Nearest-neighbor empirical reward differences confirm the Lipschitz assumption in real system traces (Avin et al., 25 May 2025).

6. Applications and Extensions

ABoB’s modular design allows it to be deployed in any repeated bandit setting where inter-episode or inter-arm structure exists.

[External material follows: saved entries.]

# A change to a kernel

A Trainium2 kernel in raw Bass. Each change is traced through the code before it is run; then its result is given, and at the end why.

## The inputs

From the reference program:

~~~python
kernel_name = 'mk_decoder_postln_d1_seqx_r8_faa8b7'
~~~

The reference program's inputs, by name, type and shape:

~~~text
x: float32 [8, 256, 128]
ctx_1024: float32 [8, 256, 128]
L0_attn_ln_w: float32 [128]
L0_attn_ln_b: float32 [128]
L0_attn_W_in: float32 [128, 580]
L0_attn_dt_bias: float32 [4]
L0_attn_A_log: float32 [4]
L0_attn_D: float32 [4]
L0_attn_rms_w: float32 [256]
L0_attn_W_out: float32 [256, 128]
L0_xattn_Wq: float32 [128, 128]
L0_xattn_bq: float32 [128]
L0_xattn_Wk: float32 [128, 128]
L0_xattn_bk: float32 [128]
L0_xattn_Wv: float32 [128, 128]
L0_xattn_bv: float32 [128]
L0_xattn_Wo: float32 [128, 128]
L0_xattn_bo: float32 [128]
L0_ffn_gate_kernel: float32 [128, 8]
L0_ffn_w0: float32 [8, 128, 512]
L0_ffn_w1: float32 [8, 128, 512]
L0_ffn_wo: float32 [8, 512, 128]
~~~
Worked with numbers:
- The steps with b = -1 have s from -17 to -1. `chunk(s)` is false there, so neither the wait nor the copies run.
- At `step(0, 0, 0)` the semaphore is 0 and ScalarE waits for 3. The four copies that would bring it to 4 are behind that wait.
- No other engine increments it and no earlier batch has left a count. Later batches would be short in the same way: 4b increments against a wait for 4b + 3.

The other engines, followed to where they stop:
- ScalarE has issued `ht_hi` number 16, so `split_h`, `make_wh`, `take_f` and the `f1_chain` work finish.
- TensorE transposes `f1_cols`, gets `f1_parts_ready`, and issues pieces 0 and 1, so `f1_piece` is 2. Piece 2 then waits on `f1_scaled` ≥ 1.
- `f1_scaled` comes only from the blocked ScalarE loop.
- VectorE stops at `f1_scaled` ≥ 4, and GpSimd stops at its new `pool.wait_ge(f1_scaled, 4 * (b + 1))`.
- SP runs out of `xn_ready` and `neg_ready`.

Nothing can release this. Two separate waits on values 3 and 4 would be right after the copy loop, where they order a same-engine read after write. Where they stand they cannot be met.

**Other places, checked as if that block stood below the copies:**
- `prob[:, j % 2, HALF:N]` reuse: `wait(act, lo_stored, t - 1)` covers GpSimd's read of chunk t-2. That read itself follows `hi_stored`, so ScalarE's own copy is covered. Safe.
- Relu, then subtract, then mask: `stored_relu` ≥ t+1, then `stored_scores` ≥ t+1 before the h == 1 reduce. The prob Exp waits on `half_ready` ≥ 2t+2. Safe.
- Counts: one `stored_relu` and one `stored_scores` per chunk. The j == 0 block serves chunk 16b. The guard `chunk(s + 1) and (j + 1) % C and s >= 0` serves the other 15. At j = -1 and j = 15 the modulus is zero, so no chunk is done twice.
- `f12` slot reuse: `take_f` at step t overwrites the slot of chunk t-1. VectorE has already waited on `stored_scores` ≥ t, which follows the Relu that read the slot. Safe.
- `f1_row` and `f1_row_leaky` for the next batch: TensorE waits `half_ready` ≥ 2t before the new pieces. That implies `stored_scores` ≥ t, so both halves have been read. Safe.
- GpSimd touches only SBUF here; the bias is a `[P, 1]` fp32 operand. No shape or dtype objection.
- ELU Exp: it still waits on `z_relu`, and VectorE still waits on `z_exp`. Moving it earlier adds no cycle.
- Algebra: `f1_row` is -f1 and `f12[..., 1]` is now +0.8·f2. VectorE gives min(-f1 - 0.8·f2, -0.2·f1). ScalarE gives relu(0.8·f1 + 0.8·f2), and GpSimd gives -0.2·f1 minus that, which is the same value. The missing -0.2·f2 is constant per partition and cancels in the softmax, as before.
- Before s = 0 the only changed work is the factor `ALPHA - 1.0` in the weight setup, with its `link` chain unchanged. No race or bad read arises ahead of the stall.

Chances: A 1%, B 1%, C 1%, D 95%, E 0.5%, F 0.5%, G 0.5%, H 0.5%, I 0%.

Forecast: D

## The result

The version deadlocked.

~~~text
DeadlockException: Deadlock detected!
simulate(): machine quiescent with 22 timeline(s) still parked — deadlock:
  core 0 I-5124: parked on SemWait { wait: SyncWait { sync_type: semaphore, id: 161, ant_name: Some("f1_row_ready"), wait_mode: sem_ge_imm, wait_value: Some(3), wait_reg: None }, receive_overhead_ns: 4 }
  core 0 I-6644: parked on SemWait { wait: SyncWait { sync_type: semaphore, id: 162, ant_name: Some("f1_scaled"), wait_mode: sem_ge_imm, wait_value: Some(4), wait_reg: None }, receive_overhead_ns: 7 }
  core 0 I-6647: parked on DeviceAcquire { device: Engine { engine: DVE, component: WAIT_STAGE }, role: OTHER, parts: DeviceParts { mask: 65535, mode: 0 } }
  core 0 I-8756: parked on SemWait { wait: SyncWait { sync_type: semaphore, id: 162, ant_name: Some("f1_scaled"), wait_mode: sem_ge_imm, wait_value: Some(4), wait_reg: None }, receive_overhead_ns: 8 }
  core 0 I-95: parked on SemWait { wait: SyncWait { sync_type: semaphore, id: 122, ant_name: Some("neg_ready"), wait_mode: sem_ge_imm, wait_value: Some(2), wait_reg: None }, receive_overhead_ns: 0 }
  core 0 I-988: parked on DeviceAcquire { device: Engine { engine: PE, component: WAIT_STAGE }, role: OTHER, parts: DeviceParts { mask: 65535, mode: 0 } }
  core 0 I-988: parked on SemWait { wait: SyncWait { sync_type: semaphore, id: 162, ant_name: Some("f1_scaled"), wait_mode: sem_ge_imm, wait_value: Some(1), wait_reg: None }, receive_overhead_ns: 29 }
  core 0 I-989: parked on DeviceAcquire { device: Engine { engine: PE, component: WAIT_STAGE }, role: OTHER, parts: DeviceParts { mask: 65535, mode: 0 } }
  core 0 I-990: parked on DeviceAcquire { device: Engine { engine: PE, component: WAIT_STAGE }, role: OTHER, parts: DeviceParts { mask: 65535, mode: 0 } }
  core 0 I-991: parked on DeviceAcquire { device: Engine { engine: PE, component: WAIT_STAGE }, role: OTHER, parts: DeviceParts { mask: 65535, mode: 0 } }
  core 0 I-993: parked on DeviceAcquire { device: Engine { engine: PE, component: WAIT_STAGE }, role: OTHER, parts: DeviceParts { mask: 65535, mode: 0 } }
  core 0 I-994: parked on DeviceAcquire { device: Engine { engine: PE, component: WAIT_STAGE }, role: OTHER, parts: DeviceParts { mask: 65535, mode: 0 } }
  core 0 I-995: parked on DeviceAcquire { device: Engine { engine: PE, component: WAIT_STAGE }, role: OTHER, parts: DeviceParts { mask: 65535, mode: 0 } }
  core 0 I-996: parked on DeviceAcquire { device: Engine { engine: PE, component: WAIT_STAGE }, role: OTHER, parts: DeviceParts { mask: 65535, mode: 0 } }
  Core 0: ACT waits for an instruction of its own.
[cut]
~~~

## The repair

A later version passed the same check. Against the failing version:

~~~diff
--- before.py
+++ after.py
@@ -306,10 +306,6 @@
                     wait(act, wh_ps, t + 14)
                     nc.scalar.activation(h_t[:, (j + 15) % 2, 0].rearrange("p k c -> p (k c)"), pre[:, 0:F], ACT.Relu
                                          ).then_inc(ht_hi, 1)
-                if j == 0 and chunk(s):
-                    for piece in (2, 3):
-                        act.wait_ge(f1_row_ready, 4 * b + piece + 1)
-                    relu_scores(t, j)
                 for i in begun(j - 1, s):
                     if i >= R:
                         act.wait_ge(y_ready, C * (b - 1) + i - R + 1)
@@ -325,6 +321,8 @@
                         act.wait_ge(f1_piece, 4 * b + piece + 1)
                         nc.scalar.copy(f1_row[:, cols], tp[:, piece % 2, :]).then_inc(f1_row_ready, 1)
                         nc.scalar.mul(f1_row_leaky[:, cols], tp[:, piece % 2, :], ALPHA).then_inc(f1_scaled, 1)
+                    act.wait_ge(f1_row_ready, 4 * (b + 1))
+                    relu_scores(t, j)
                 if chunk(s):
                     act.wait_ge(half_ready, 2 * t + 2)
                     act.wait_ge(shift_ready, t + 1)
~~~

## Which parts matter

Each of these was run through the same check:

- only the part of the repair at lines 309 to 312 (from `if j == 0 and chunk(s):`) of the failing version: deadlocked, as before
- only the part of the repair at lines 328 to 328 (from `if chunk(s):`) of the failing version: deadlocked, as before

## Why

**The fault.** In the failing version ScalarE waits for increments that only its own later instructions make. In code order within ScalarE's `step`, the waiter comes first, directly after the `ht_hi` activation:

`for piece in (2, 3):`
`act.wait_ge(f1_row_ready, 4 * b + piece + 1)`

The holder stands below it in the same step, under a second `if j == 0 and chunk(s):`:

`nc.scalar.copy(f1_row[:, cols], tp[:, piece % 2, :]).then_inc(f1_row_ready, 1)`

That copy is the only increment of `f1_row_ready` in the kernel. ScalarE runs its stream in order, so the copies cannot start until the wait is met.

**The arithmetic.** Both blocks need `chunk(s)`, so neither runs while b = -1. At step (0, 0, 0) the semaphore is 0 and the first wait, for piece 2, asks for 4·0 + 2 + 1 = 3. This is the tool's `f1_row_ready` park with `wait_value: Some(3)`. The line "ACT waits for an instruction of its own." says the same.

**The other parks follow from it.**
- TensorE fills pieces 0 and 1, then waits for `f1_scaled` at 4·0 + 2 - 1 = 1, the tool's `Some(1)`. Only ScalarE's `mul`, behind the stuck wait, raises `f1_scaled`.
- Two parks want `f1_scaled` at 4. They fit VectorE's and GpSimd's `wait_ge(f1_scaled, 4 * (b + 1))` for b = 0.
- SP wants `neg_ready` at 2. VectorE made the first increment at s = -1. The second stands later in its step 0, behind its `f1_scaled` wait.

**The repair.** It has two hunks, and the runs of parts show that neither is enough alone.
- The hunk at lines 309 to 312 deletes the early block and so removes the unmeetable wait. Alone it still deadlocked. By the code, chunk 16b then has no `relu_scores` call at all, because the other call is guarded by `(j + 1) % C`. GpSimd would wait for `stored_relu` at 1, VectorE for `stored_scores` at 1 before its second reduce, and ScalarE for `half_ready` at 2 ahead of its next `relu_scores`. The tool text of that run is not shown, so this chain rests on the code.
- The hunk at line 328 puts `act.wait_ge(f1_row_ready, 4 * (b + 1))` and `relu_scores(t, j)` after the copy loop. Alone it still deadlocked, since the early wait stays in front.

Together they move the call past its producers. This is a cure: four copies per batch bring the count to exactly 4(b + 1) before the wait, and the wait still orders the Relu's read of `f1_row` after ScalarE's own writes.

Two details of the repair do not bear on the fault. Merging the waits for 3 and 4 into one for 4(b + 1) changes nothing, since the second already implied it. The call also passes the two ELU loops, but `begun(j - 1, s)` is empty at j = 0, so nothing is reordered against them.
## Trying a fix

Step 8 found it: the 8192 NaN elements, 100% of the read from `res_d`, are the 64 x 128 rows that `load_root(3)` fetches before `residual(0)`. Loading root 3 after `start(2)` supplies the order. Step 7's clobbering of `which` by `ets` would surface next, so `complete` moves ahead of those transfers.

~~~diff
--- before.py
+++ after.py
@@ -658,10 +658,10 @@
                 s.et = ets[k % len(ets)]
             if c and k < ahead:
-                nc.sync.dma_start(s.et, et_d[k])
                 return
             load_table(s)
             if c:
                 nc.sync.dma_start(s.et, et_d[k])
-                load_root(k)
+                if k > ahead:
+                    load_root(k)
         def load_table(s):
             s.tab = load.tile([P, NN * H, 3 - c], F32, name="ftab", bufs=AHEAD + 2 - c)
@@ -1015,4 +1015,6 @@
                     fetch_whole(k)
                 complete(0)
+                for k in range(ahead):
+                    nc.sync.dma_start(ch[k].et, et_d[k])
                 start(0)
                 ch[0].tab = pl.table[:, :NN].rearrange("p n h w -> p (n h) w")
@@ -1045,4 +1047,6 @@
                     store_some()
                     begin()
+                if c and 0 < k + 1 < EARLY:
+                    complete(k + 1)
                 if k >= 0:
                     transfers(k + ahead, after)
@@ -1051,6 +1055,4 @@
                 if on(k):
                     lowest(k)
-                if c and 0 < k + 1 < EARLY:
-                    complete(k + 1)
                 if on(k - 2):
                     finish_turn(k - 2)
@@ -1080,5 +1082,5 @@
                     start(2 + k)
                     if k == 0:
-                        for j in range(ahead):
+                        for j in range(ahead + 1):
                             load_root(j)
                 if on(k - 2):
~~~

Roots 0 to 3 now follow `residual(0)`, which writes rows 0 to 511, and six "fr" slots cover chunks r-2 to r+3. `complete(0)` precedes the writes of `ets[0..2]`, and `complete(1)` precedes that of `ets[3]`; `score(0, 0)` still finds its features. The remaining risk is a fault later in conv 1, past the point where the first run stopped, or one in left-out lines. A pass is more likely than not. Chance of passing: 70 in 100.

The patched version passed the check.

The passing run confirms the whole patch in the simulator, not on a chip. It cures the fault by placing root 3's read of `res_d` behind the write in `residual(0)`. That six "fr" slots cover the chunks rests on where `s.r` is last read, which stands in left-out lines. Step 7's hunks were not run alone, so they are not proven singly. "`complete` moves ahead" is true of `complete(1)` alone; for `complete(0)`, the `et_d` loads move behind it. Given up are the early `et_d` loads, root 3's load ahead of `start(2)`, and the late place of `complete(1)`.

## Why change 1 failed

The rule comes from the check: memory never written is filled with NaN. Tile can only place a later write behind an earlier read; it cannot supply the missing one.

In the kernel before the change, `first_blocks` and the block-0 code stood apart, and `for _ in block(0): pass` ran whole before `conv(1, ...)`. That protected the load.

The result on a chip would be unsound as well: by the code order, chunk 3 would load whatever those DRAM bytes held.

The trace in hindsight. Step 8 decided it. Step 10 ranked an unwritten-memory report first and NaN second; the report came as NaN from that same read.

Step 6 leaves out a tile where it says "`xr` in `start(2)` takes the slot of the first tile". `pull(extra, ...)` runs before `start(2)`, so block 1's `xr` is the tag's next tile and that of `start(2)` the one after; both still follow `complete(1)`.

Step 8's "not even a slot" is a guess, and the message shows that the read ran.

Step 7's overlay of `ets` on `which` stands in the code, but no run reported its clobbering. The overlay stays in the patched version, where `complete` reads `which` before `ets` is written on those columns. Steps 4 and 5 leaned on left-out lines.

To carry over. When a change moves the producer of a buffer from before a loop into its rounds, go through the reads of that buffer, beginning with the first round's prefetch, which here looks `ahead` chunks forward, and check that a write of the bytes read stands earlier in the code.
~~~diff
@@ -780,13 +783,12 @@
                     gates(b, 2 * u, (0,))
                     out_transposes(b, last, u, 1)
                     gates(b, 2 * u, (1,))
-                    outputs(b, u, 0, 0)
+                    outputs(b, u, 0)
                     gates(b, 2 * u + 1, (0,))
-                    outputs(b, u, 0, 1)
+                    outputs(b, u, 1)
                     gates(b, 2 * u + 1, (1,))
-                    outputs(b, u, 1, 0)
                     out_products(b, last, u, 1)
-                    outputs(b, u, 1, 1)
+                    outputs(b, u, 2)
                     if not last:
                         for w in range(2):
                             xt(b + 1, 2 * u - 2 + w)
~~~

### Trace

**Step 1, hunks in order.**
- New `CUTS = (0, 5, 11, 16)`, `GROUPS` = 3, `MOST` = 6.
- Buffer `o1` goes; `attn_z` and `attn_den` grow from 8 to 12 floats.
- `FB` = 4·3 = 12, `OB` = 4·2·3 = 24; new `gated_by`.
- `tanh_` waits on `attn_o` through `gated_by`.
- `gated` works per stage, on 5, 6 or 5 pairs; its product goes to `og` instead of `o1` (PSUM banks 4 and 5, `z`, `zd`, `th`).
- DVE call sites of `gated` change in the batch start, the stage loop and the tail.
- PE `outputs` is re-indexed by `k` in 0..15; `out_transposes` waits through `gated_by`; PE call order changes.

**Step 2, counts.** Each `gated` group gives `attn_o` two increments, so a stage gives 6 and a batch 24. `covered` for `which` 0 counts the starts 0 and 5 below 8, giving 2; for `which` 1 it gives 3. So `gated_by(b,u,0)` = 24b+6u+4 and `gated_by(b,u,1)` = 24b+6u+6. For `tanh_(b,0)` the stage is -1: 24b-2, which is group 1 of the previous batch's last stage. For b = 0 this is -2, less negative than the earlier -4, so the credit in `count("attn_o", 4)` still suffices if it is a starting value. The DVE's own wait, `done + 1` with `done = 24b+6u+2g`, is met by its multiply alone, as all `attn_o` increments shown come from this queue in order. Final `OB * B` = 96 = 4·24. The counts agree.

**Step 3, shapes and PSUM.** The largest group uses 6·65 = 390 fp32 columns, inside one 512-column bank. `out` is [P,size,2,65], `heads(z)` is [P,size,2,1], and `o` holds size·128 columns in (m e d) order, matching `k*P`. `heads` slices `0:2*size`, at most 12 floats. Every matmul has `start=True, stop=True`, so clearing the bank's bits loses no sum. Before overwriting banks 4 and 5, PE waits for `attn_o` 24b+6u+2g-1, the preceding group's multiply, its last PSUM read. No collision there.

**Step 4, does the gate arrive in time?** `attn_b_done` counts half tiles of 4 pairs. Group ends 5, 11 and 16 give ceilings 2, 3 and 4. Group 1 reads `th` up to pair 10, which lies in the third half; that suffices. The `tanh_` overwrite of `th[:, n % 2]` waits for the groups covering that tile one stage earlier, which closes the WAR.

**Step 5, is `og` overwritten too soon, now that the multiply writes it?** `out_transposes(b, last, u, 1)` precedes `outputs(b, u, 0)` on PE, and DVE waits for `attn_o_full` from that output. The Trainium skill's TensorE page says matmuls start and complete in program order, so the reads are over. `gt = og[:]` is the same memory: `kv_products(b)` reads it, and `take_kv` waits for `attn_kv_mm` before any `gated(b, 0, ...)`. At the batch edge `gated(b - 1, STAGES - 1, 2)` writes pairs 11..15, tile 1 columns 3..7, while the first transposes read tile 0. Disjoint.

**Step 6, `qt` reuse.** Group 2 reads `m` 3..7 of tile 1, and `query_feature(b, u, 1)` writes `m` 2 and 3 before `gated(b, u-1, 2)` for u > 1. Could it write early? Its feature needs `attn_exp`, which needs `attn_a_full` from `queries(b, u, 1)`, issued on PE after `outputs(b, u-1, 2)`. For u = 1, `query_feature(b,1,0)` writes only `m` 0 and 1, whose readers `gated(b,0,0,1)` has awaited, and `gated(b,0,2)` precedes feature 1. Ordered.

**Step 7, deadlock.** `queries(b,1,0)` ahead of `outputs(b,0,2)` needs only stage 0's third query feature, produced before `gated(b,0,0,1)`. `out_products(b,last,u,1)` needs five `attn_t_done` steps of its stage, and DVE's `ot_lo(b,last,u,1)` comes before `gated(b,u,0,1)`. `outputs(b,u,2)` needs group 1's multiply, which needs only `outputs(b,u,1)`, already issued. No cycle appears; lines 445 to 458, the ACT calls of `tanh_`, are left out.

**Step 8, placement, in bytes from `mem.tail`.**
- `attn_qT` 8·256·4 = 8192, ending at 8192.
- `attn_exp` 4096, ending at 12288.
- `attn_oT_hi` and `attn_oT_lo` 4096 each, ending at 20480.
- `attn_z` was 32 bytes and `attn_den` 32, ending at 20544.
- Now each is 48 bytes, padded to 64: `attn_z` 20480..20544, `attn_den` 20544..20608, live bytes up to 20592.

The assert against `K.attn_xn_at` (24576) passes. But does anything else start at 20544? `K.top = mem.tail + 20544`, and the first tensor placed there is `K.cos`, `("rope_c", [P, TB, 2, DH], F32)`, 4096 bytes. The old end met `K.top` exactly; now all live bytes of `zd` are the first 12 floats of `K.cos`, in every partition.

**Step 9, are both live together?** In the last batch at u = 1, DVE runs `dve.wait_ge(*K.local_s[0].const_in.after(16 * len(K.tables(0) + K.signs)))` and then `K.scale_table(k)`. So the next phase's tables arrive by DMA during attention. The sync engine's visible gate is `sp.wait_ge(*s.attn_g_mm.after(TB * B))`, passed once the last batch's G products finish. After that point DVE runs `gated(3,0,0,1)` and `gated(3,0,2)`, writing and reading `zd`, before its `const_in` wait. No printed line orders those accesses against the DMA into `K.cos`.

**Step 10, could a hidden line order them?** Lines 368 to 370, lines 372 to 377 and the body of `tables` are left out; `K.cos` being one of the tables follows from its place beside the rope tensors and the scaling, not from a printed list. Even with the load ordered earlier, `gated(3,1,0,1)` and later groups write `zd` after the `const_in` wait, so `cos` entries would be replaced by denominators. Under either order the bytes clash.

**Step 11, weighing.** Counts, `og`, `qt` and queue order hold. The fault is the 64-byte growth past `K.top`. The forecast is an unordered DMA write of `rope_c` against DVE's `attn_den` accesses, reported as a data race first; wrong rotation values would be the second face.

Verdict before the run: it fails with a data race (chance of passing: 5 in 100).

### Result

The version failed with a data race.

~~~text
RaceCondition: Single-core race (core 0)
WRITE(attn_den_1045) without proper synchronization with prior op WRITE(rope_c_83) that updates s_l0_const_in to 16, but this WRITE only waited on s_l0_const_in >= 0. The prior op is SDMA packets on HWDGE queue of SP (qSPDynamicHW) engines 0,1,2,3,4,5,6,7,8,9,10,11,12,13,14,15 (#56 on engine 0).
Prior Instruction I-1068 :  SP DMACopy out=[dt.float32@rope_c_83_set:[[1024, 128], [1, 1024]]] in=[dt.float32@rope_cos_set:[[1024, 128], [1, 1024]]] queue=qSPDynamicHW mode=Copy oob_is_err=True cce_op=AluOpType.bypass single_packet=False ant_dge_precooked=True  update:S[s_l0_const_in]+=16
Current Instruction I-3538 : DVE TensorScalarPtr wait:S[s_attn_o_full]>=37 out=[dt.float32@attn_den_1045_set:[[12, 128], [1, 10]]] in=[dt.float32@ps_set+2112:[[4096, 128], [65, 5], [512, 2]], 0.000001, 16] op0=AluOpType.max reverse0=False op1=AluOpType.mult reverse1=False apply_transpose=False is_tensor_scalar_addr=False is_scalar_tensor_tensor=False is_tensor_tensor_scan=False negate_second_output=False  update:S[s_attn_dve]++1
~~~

• Configuration management: Large-scale distributed storage systems with parameter sets exhibiting local smoothness. Dynamically adapts to shifting workload optima.
• Meta-learning in adversarial environments: Tasks where non-uniform best-arm distributions can be exploited for improved cumulative performance.
• Algorithm-agnostic hierarchy: Any adversarial bandit algorithm (EXP3, Tsallis-INF, etc.) is compatible, permitting further advances as base algorithms improve.

This suggests that hierarchical and meta-learned ABoB are especially effective in scenarios combining large action spaces, underlying regularity, and adversarial environment shifts, substantially reducing regret compared with flat baselines while retaining worst-case performance guarantees.